CASE 3 WeddingChannel.com
Anne is sitting at her desk eating her
lunch and surfing the Internet. For a few months, she has been preparing for
her wedding, which will take place in less than a month. She found many helpful
articles that gave her some good ideas. These articles also helped her face
reality and change her childhood dreams of a white carriage pulled by a team of
horses to a stretch limo. She gave up the Snow White wedding gown with a
15-foot train and has now settled on a sleek sheath gown.
In
planning her big day, Anne used the help of WeddingChannel.com to make a
checklist of what she needs to do. The Web site helped her organize a guest
list, design and buy her invitations, set up a gift registry, and post some
information for her friends about how she and Steven met. They met in college
and are from different cities; therefore, they decided to have their wedding
somewhere in between where their friends and family could meet. She used the
resources provided on WeddingChannel.com to book the chapel and restaurant
where the reception would be held.
Every
year, $72 billion is spent on weddings in the United States. The average
American wedding ceremony costs $22,000. The average age of brides is 24.5,
while the average groom is 26.5 year of age. With these statistics, it is no wonder
that WeddingChannel.com has become so popular. Its target market is 18 to 35
years. Approximately 48 percent of engaged couples plan to use the Internet to
help plan their wedding. WeddingChannel.com’s goal is to help couples make
their special day easier to plan and save time finding up-to-date information.
WeddingChannel.com
began on July 15, 1997. The venture has helped not only brides-to-be but also
retailers. Over $100 million was spent purchasing gifts through the site in
2003. WeddingChannel.com’s patented registry system searches 1.5 million
registries from its many retail partners, including Federated Department Stores
(Macy’s, Bloomingdale’s, Burdines, Goldsmith’s-Macy’s, Lazarus-Macy’s and
Rich’s-Macy’s), Tiffany & Co., Crate and Barrel, Neiman Marcus,
Williams-Sonoma, Pottery Barn, Recreational Equipment, Inc. (REI), JCPenney,
and others.
With
access to so many registered couples, WeddingChannel.com has an attractive
market. “Consistently, our targeted marketing tactics have resulted in five
times the average Internet response rate, providing the most effective platform
for companies to build their brand messages during a significant life stage
when brand loyalties are being developed,” said Adam Berger, president and CEO of
WeddingChannel.com.

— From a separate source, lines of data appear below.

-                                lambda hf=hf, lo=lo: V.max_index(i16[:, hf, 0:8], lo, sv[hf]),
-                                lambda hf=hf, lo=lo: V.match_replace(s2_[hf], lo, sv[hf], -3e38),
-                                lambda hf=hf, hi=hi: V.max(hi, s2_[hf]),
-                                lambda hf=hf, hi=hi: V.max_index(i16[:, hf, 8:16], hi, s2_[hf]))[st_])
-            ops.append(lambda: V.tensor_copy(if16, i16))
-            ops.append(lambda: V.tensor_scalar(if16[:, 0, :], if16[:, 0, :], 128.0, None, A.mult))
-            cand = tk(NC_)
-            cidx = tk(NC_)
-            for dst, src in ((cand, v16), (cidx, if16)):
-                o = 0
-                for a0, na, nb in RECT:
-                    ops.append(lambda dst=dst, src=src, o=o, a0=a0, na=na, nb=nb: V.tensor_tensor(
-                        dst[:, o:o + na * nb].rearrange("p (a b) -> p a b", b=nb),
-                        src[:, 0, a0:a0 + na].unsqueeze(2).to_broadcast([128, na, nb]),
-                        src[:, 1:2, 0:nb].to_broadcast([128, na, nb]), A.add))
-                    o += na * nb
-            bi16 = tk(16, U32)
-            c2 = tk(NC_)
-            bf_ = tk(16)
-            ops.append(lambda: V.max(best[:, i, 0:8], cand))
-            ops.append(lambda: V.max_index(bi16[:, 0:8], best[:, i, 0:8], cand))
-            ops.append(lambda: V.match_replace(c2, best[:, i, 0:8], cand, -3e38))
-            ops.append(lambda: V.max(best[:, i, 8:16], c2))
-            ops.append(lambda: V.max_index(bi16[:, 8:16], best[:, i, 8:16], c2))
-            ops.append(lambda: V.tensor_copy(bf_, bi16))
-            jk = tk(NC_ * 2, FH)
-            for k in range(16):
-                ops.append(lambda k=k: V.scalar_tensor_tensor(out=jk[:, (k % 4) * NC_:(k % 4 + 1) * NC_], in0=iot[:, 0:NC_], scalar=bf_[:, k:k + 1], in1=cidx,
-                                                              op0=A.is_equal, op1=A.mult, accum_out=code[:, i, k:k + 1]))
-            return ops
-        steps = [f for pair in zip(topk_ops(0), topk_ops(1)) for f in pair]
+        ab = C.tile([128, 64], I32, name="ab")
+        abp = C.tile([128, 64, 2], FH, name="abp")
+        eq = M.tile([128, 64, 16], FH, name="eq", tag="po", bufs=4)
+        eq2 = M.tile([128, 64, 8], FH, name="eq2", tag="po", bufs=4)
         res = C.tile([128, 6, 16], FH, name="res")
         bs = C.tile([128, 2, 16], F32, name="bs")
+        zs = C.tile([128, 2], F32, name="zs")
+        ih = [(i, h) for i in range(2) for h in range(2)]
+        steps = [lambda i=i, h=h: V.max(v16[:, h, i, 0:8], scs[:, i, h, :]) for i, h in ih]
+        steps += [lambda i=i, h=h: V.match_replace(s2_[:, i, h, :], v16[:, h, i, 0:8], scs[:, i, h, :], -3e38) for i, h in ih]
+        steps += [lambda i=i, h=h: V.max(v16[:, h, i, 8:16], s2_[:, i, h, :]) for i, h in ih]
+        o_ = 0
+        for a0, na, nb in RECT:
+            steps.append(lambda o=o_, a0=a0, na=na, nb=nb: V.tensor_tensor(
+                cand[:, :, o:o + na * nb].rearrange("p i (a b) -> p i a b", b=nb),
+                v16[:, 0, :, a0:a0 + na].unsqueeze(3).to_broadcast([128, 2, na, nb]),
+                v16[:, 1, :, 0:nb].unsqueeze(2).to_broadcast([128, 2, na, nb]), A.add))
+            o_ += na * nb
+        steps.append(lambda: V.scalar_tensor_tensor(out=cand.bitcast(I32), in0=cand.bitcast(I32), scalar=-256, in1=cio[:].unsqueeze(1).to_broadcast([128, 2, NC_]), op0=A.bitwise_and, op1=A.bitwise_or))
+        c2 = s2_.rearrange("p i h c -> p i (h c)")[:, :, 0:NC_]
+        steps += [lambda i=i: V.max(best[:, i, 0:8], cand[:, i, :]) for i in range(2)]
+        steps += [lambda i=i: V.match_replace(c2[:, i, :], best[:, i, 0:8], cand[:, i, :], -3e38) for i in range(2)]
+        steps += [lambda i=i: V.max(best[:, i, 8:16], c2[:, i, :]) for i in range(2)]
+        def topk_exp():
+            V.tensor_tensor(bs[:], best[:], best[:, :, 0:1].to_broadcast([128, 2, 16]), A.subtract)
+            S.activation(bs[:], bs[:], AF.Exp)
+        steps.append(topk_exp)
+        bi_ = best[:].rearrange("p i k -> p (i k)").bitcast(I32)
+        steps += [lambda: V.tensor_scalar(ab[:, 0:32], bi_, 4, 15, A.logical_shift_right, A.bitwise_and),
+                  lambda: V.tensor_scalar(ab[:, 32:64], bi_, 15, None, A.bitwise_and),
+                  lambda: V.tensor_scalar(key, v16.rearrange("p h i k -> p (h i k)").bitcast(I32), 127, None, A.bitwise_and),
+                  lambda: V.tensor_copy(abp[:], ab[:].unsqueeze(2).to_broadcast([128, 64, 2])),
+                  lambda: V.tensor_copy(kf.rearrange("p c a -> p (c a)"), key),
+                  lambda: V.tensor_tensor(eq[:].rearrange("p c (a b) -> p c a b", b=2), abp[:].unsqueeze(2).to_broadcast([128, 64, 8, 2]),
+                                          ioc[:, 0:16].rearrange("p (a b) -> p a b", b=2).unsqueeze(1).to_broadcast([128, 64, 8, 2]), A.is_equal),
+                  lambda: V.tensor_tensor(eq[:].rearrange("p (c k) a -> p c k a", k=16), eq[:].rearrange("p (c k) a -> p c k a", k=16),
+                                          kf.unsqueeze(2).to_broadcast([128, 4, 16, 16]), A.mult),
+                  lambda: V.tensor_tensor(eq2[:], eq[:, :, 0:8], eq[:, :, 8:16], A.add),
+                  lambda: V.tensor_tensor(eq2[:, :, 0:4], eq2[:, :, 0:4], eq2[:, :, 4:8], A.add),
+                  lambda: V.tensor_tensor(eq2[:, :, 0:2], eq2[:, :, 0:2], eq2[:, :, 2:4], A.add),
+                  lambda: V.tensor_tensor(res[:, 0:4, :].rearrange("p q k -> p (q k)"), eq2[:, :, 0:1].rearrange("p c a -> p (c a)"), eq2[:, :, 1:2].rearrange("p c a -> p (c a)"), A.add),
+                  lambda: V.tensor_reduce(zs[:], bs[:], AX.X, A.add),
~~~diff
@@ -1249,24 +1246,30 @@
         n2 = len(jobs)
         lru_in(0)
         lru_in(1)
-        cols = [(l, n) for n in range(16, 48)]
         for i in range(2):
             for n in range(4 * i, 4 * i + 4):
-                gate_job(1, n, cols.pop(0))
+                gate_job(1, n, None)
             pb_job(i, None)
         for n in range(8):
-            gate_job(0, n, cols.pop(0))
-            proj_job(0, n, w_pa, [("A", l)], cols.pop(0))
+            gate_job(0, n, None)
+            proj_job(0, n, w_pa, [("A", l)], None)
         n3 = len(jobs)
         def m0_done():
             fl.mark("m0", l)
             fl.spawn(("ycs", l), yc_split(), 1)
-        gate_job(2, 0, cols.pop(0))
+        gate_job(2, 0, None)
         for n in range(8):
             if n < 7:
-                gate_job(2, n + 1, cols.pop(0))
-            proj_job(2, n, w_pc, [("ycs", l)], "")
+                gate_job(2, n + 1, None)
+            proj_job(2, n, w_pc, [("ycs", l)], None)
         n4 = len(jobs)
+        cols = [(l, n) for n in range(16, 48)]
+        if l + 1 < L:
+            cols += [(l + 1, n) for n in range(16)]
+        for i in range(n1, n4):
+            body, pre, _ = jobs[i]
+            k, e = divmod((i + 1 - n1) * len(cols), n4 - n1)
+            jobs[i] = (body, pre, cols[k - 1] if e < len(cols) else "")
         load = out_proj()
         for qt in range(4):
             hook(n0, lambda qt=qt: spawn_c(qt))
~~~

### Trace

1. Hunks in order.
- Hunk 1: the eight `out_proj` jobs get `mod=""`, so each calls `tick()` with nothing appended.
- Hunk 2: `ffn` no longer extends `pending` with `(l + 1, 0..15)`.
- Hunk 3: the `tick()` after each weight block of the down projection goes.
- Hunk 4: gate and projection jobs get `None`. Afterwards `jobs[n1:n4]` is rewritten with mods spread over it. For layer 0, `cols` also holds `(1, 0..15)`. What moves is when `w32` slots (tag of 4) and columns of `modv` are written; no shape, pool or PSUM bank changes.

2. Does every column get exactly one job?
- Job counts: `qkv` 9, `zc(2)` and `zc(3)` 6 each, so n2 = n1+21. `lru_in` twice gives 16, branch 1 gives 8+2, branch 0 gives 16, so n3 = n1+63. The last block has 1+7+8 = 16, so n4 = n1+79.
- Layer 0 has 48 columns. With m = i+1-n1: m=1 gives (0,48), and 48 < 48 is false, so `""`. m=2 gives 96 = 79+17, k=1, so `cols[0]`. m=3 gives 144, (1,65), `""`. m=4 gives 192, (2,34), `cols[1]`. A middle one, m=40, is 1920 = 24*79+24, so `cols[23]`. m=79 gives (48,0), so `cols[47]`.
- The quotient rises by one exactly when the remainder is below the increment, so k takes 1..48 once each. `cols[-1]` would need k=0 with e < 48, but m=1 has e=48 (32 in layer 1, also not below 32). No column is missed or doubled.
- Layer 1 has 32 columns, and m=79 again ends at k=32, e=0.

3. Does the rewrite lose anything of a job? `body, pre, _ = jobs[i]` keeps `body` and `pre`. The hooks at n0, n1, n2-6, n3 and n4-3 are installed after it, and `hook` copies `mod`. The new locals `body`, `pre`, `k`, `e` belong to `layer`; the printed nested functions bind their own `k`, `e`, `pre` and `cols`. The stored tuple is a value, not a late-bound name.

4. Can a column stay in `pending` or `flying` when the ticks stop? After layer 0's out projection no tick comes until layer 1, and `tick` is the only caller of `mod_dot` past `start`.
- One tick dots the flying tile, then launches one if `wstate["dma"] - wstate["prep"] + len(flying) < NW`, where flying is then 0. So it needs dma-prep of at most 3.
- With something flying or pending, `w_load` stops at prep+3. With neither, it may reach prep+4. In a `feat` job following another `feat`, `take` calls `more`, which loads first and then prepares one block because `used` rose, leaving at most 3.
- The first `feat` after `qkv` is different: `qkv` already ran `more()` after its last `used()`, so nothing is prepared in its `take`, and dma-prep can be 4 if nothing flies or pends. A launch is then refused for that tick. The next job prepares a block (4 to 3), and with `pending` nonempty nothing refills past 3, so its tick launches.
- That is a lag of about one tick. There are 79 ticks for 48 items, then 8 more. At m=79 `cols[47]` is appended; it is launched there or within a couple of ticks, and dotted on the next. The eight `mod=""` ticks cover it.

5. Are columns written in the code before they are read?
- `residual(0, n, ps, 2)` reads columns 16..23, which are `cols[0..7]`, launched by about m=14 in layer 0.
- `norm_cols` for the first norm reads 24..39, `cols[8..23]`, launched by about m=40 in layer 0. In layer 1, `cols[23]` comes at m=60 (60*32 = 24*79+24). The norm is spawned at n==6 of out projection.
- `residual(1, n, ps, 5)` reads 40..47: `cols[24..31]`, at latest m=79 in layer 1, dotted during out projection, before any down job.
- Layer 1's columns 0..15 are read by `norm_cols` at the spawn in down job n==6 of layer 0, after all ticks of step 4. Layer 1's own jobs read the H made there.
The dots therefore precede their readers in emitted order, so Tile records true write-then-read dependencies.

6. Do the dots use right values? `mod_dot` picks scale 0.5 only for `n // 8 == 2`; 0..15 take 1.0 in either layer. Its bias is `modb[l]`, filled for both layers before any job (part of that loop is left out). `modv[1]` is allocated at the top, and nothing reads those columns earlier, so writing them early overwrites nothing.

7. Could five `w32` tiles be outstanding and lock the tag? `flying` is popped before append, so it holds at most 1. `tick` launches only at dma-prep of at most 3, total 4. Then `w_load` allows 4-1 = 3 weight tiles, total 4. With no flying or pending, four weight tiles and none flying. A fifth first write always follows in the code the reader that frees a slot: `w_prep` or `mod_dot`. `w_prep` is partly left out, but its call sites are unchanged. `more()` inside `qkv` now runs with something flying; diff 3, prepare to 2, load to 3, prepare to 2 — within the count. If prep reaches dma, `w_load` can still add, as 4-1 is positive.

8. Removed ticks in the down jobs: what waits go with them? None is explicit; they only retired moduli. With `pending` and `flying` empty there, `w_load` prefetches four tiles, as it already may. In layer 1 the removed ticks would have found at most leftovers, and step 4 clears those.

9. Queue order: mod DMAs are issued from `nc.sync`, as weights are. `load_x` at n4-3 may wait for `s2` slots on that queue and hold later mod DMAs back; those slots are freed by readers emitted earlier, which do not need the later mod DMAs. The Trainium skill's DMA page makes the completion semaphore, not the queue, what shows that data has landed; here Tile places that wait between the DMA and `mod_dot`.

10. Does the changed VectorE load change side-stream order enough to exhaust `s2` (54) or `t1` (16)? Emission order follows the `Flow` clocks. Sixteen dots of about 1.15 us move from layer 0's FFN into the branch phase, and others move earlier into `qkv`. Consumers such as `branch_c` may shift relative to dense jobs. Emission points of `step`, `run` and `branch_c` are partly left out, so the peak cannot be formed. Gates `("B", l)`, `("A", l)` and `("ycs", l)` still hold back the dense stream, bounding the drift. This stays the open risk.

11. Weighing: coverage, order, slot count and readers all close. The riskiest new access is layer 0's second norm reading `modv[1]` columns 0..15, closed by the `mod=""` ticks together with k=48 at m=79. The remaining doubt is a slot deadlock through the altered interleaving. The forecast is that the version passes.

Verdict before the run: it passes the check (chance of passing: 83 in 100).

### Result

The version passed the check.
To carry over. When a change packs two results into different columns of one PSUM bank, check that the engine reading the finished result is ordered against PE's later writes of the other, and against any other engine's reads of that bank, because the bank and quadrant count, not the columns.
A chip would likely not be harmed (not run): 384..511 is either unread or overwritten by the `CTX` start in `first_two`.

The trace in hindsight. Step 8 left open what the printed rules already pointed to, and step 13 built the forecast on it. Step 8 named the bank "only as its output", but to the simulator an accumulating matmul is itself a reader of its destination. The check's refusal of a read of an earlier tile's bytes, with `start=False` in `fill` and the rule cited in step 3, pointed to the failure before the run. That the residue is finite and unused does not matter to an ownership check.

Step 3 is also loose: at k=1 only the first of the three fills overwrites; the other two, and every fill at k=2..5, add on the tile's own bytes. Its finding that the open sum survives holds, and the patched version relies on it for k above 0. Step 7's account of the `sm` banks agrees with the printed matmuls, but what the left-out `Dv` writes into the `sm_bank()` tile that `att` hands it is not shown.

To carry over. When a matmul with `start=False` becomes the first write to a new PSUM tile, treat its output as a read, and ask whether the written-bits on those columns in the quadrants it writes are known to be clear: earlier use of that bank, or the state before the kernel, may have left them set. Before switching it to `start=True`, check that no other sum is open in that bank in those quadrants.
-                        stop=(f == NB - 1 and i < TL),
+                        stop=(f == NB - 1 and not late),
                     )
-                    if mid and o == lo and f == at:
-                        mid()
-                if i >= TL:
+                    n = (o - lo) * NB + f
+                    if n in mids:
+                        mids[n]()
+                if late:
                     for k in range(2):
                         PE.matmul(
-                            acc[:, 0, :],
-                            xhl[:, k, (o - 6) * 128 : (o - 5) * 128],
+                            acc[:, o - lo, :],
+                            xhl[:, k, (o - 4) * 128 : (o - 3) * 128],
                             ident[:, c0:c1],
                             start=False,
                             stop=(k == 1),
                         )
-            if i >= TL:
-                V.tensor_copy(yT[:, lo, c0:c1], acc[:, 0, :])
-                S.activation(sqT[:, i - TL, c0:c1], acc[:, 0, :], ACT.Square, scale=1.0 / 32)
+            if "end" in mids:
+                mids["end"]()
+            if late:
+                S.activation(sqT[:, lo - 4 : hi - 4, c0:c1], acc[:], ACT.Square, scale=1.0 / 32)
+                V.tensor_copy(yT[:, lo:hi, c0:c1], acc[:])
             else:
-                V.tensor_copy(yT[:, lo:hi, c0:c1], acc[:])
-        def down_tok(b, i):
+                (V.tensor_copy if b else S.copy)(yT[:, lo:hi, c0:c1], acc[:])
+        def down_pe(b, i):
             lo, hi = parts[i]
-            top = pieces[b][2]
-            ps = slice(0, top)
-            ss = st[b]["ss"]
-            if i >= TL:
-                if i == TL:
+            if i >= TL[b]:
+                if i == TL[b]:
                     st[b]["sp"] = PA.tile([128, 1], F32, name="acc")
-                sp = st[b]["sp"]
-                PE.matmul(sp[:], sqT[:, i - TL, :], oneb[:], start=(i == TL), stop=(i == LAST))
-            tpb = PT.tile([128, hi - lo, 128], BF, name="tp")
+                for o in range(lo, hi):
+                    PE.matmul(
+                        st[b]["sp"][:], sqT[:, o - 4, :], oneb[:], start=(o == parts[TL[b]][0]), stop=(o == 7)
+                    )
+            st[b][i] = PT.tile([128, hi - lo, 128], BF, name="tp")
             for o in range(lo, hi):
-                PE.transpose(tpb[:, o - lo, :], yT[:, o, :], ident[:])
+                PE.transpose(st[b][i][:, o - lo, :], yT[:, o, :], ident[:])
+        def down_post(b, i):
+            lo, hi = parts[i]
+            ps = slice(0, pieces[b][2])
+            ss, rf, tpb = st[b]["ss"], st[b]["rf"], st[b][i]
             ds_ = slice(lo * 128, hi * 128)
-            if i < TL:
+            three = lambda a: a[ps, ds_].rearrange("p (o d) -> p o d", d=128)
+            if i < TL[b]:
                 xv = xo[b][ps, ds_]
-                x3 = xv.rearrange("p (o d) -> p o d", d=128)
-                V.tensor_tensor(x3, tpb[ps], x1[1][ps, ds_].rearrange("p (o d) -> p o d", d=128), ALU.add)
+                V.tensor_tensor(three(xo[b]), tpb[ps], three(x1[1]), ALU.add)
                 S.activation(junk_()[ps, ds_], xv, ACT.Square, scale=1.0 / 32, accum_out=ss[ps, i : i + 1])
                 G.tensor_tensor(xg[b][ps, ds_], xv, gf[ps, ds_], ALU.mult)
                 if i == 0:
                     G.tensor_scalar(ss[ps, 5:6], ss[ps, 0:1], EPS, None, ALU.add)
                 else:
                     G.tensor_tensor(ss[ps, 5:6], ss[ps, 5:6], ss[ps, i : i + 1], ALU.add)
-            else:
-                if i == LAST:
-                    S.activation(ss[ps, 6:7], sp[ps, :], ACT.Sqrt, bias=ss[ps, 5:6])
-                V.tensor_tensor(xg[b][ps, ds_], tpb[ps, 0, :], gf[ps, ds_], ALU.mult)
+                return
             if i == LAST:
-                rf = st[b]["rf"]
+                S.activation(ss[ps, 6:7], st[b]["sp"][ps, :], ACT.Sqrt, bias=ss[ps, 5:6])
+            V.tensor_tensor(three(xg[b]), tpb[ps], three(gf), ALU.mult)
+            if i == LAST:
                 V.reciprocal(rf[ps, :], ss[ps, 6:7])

About 89 percent of all gift purchasers buy wedding gifts
from a registry.
WeddingChannel.com
is not only the largest bridal registry online, but it also provides a
comprehensive site that couples can use to plan their wedding. WeddingChannel.com
is a virtual community that provides services for couples who have many
questions. Where do brides start first? Most start with finding the perfect
dress. WeddingChannel.com offers over 20,000 styles of wedding gowns, including
both designer brands and less expensive brands. It also provides a great way to
sort through the many different styles by offering different buttons to select
sleeve length, silhouette, length, and neckline. It even has a virtual model so
the bride-to-be can see how she would look in a particular style of gown. The
site also provides many interactive tools that help couples make a budget,
guest list, wedding page, and registry. There are also many articles that range
from finding a reception site to planning a dream honeymoon.
WeddingChannel.com
is unique because it is a comprehensive destination for couples planning their
wedding. This interactive Web page allows for couples to make a customized
Internet page describing how they met, how they became engaged, their wedding
party, and the theme/colors for the big day. Guests can go online and shop at
the well-known stores associated with WeddingChannel.com and conveniently
purchase exactly what the couple needs for their future together.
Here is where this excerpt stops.